There is another optimizaton we can make. Assume we have a bunch of sequences which we want to train on. The maximum sequence length might be a number N. It would be very unlikely that all sequences have exactly this length. In fact we expect most of them to be shorter. This leads to the concept of packing where we might pack multiple sequence into one row. For that to work we need to ensure that the sequences don’t interact. I.e. the different sequences should only pay attention to themselves.
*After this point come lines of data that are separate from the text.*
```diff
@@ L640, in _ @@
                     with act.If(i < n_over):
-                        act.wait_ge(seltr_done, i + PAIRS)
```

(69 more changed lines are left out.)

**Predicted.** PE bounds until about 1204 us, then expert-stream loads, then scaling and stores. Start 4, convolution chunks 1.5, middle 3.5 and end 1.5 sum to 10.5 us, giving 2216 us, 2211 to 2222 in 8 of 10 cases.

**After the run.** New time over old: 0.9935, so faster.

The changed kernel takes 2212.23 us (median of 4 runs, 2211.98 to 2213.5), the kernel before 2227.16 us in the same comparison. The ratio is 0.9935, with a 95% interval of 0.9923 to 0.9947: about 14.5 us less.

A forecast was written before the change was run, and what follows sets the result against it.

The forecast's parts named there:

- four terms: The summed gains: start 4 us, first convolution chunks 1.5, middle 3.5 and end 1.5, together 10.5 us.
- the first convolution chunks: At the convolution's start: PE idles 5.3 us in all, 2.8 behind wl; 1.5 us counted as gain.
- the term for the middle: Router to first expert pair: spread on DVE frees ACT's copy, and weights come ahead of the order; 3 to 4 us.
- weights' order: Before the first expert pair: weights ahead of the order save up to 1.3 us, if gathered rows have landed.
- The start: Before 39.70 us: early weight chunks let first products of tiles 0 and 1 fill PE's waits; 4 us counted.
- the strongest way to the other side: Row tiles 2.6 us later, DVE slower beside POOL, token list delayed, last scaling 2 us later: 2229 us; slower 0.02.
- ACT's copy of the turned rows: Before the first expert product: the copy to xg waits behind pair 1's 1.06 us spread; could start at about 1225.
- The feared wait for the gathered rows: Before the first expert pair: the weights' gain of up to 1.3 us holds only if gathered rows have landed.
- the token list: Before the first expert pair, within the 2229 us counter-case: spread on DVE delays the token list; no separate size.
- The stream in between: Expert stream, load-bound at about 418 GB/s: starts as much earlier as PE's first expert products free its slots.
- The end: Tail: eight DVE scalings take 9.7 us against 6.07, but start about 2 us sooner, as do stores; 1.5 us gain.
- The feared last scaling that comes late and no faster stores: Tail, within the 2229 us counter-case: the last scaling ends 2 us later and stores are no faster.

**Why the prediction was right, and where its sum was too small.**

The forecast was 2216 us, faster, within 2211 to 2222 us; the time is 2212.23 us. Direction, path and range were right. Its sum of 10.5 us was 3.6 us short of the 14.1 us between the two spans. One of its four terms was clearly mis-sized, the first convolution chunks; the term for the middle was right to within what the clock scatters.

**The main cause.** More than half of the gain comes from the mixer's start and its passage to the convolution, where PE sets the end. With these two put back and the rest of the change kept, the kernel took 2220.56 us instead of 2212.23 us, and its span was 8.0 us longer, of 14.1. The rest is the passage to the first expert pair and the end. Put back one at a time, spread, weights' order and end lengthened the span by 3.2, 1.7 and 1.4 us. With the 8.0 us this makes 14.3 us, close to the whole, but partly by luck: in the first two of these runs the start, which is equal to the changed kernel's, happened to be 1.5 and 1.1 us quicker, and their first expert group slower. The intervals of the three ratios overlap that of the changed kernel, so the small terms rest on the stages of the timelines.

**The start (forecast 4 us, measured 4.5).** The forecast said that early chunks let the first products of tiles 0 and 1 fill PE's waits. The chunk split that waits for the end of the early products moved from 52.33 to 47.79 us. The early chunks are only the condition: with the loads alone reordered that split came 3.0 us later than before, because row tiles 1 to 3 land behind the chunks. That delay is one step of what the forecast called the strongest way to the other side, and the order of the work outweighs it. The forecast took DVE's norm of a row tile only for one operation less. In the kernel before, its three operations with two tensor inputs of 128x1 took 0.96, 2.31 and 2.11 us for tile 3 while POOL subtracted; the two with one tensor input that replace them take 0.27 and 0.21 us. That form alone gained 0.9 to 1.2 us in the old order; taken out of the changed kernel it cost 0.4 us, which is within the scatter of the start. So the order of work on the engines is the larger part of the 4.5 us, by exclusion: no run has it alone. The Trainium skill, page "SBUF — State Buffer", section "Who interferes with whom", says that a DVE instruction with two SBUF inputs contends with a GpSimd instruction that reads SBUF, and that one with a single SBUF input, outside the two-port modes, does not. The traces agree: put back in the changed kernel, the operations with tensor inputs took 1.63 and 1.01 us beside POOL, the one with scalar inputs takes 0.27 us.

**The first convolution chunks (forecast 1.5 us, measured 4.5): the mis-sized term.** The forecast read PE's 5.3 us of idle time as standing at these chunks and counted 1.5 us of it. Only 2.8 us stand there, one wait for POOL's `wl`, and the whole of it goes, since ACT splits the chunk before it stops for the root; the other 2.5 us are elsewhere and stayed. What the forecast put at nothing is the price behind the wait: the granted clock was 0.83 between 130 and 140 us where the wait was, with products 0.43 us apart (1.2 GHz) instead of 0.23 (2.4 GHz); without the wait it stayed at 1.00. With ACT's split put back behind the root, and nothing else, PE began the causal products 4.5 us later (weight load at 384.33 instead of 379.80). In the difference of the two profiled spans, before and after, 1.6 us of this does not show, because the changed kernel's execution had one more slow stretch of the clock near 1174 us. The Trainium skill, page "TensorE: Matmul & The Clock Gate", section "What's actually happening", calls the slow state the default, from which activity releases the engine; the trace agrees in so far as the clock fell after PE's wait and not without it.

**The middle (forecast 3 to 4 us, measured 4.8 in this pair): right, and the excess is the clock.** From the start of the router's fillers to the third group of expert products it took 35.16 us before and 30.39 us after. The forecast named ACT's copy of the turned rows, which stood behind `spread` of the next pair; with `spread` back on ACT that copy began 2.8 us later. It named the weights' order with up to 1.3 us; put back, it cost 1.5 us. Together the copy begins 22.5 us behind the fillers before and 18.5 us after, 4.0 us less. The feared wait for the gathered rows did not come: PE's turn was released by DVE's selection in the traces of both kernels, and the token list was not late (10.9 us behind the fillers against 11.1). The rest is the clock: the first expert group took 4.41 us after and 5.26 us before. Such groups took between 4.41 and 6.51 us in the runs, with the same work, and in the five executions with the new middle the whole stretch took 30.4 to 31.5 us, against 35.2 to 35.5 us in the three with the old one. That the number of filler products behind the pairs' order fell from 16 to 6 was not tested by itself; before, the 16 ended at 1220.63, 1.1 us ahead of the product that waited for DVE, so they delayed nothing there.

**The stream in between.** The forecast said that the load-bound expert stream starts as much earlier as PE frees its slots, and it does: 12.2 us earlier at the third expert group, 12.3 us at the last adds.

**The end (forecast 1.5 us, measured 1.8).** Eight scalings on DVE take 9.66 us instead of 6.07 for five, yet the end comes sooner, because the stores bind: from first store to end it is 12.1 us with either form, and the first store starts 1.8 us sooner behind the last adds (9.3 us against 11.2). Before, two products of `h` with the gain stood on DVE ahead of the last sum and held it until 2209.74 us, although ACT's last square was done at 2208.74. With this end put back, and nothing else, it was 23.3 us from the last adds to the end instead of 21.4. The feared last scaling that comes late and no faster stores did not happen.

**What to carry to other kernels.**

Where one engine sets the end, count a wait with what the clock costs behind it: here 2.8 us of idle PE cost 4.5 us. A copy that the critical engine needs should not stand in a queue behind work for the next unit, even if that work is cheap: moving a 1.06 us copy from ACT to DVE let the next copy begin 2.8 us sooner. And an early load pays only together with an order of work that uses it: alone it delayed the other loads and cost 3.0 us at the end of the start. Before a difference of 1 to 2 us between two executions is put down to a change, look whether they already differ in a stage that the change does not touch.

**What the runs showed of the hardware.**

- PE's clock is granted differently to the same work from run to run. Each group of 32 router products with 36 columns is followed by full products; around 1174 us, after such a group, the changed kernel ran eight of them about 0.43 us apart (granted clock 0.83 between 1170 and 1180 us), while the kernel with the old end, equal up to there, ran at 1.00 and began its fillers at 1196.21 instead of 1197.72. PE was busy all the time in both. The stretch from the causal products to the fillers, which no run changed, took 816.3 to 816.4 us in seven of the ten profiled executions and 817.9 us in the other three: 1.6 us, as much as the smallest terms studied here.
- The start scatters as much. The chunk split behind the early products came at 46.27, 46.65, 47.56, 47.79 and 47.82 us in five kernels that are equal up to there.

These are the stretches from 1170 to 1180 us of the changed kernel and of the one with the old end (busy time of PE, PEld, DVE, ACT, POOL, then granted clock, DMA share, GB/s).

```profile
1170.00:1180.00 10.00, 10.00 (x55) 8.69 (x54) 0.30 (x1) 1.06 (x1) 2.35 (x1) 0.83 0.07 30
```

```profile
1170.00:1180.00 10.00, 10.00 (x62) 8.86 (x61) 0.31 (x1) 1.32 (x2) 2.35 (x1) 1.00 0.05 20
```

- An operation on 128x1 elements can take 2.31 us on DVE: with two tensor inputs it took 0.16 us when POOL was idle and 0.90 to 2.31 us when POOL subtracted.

Let’s visualize that for the example that we have a sequence length of 8. The first 4 tokens are an own sequence, the next three are an own sequence and the last token is an own sequence:

Packing Mask The red fields mean “masking out”.
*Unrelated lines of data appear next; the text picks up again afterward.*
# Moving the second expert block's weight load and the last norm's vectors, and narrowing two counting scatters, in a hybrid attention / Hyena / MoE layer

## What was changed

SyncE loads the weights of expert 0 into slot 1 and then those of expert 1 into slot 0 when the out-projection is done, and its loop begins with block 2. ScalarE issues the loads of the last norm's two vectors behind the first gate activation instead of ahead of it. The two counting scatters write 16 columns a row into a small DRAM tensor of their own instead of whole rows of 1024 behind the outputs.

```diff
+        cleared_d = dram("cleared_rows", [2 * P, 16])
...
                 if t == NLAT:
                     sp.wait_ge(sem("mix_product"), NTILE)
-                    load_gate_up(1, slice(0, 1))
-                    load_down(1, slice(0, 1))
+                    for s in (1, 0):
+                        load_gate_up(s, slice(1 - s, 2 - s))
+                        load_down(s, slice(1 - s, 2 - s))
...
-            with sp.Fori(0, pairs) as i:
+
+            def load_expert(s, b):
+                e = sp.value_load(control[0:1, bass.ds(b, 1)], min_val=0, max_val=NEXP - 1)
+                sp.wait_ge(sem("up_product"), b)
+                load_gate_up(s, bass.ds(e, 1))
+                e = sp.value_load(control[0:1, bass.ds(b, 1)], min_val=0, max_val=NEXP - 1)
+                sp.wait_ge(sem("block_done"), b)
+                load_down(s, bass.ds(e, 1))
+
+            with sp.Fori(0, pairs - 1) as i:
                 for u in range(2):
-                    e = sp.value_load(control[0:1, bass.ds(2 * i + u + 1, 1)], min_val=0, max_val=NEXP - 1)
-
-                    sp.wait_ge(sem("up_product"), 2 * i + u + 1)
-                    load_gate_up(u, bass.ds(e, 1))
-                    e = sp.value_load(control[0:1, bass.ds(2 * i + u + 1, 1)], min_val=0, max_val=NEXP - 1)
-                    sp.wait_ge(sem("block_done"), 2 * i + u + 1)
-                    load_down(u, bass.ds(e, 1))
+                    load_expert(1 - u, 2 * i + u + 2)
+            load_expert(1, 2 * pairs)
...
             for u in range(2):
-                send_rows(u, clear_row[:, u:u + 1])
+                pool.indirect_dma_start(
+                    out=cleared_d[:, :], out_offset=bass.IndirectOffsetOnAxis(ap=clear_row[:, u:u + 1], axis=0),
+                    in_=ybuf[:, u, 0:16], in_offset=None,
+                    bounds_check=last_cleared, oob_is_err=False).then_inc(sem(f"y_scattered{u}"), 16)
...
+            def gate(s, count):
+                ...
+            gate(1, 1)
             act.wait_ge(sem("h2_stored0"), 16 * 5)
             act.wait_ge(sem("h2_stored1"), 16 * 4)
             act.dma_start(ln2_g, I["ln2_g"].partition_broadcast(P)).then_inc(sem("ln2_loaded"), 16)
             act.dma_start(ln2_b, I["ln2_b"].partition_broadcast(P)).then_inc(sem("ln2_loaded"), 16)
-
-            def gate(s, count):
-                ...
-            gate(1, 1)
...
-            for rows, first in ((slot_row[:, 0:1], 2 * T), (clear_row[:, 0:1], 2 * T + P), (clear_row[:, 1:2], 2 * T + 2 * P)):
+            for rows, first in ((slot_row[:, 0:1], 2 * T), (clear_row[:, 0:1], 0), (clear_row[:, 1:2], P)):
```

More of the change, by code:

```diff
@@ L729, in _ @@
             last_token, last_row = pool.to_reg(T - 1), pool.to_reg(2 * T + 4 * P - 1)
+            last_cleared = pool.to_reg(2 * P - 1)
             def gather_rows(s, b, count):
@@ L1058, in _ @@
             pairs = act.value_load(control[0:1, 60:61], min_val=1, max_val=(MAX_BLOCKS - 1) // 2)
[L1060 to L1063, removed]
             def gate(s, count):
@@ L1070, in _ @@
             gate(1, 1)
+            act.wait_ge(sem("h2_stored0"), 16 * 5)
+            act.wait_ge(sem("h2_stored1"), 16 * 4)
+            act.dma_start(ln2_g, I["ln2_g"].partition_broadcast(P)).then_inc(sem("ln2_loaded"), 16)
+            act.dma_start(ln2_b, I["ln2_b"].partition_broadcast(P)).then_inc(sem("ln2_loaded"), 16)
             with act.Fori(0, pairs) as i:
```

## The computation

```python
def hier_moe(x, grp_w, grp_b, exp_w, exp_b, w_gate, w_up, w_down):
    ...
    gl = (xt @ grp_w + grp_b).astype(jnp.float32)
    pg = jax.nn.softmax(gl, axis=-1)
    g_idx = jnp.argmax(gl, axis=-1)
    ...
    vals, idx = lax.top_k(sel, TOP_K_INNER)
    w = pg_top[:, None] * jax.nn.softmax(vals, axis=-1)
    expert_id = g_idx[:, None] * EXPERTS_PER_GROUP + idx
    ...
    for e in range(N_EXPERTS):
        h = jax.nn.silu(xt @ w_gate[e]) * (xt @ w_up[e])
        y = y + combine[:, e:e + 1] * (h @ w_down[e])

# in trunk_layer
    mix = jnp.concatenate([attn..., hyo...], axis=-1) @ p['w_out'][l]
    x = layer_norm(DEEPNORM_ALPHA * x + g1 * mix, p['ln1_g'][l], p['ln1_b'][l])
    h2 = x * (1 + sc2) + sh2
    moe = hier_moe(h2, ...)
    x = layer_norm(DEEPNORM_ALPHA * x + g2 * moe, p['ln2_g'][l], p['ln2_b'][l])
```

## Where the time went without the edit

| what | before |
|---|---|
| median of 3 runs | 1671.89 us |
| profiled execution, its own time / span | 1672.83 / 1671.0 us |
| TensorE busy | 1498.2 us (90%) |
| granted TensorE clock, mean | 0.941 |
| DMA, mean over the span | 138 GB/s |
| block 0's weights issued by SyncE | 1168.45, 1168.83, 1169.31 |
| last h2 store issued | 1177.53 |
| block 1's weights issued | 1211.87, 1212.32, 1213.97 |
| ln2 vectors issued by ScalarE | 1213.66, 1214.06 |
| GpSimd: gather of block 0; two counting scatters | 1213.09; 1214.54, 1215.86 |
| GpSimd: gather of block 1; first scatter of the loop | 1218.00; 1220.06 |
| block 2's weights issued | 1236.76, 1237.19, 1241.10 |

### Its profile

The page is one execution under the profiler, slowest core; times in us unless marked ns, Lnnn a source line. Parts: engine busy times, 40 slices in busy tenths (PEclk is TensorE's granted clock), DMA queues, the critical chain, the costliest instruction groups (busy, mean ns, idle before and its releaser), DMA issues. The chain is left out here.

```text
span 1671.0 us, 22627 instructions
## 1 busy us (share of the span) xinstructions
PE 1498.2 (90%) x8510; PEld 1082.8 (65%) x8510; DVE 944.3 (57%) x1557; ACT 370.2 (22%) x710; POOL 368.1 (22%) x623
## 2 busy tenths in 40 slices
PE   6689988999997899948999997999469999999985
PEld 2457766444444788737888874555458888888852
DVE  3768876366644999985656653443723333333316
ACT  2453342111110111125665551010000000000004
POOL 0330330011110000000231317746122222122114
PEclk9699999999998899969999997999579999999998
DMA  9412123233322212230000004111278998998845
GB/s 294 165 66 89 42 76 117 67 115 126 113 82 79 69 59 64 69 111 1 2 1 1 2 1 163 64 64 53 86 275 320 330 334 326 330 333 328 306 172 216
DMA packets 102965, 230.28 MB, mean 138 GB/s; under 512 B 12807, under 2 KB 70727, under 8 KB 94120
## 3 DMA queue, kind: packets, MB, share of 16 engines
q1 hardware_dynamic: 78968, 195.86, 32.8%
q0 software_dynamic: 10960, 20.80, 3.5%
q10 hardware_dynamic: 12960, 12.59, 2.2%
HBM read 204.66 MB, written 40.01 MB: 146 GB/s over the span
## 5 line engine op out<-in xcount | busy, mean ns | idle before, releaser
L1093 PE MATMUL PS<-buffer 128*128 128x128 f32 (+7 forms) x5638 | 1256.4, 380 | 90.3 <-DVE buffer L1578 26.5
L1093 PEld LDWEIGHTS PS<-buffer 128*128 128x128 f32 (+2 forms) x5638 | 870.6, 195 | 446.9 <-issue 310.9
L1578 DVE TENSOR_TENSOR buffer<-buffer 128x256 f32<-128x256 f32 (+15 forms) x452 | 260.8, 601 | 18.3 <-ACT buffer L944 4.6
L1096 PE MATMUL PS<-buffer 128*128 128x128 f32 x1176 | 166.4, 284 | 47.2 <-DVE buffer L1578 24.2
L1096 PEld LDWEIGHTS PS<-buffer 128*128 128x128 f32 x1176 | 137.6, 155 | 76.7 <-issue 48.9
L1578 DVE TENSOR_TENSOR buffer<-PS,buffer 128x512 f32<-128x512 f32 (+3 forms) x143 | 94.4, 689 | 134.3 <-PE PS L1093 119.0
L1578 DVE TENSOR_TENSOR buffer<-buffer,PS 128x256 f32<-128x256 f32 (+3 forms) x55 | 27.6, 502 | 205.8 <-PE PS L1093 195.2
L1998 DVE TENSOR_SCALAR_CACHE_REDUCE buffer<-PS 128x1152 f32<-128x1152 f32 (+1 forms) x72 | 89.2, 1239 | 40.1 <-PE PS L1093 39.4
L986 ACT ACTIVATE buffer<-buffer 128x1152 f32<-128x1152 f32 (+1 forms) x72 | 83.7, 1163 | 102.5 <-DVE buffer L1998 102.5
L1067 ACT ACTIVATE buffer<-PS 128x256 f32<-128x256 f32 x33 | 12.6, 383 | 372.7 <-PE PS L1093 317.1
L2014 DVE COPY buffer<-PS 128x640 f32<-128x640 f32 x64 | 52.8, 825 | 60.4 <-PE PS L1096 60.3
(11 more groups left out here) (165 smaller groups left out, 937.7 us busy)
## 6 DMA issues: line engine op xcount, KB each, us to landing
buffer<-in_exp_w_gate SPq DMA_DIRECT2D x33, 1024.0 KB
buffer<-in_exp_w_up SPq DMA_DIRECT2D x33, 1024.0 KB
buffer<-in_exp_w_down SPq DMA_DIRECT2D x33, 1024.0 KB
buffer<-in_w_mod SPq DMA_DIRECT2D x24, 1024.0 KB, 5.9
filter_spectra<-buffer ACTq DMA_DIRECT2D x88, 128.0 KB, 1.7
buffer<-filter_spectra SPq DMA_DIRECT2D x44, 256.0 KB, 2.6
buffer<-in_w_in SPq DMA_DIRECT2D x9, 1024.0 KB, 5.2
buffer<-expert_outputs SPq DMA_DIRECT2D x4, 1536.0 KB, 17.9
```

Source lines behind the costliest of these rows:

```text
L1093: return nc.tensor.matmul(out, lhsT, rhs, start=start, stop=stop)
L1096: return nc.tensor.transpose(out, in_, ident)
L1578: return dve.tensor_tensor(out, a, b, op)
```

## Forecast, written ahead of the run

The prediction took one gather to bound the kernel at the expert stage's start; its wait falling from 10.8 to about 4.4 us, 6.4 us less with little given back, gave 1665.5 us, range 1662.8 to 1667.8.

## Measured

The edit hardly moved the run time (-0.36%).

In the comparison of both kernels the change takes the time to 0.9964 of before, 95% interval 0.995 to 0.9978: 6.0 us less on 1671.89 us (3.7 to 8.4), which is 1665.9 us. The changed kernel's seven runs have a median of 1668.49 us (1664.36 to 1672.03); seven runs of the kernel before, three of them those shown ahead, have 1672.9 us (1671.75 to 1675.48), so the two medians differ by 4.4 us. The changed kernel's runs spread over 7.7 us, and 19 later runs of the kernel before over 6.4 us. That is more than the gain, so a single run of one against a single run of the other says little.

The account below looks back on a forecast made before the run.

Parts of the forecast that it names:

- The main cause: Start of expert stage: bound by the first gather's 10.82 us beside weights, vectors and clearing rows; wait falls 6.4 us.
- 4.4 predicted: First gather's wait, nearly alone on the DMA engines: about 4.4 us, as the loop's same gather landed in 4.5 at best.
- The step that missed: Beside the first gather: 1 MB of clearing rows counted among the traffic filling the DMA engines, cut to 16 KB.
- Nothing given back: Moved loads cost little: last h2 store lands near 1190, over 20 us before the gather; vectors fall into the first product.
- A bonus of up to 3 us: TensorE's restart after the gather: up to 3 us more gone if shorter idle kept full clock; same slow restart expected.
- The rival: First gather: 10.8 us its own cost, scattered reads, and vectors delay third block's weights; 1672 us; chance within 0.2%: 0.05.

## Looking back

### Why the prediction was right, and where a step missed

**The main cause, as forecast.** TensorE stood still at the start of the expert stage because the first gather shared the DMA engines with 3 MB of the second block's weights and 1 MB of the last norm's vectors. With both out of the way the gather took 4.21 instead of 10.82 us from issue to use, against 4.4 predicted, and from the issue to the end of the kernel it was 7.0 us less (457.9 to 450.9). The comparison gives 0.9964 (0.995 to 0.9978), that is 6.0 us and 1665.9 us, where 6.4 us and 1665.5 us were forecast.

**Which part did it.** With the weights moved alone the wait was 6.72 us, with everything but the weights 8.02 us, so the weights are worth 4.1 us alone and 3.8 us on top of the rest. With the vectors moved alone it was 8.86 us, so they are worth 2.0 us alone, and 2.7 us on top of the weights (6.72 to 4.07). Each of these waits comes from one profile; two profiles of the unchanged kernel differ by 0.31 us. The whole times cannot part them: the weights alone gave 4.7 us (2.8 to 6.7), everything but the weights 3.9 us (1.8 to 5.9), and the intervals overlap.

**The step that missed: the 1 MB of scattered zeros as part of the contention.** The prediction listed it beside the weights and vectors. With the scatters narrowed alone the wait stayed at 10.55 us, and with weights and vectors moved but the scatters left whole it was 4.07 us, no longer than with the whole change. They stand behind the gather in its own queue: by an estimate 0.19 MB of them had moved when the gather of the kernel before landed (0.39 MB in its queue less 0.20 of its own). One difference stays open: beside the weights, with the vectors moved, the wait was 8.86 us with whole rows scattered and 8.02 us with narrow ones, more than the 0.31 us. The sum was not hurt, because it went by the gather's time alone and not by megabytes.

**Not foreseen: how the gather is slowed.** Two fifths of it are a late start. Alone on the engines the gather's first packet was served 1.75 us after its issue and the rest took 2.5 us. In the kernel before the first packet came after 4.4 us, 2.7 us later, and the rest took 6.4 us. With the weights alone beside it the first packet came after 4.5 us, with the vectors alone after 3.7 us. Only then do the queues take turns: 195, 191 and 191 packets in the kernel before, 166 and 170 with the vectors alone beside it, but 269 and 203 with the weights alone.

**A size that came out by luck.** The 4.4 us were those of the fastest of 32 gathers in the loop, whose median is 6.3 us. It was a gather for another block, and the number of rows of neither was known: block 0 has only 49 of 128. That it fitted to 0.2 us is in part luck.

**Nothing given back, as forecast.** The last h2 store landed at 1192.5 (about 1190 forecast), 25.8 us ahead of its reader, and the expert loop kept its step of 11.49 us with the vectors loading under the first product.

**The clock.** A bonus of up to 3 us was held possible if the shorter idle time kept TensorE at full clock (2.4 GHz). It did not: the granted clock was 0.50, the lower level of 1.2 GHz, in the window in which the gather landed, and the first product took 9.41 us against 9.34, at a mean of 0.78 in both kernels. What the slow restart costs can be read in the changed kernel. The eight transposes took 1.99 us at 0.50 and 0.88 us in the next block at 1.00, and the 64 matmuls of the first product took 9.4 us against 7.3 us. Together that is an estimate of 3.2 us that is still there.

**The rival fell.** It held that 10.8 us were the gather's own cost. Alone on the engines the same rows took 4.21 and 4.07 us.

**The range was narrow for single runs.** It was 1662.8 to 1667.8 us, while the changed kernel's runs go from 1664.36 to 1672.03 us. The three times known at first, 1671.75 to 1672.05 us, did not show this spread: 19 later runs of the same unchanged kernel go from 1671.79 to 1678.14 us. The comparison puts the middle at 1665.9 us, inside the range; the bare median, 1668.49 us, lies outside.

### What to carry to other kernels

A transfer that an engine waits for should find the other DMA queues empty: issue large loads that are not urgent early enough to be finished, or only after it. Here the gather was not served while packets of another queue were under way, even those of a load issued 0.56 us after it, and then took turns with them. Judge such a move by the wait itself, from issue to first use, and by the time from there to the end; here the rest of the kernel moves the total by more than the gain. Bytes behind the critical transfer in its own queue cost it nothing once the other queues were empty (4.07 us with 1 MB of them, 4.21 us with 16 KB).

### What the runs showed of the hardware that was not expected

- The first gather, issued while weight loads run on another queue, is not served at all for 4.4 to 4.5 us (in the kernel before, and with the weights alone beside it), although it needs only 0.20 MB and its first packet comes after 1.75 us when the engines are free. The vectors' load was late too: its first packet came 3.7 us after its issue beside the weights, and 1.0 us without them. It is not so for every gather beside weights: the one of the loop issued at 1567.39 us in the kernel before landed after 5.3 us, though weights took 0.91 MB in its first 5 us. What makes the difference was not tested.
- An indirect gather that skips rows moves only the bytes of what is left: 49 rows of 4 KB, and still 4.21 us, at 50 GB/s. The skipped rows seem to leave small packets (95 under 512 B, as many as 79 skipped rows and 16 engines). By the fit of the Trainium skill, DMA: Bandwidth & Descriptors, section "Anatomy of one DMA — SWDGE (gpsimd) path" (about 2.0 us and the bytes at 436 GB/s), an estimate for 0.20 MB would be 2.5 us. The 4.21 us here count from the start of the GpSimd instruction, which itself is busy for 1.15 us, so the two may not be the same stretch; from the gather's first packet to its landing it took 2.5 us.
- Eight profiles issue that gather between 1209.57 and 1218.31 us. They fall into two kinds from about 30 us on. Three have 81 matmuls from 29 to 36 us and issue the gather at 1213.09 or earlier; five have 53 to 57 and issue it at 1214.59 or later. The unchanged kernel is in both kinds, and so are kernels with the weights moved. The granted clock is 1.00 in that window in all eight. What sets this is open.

We can accomplish this in JAX as follows:

import jax
from jax.experimental.pallas.ops import attention as pallas_attention
from timing_util import simple_timeit

BATCH = 128
HEADS = 4
SEQUENCE = 1024
HEAD_DIM = 128

Q = jax.random.normal( jax.random.key(0), (BATCH, SEQUENCE, HEADS, HEAD_DIM))
K = jax.random.normal( jax.random.key(1), (BATCH, SEQUENCE, HEADS, HEAD_DIM))
V = jax.random.normal( jax.random.key(2), (BATCH, SEQUENCE, HEADS, HEAD_DIM))

seq0 = jax.numpy.ones((BATCH, SEQUENCE//2))
seq1 = jax.numpy.ones((BATCH, 3 * SEQUENCE//8)) + 1
seq2 = jax.numpy.ones((BATCH, SEQUENCE//8)) + 2
seq_ids = jax.numpy.concatenate([seq0, seq1, seq2], axis=1)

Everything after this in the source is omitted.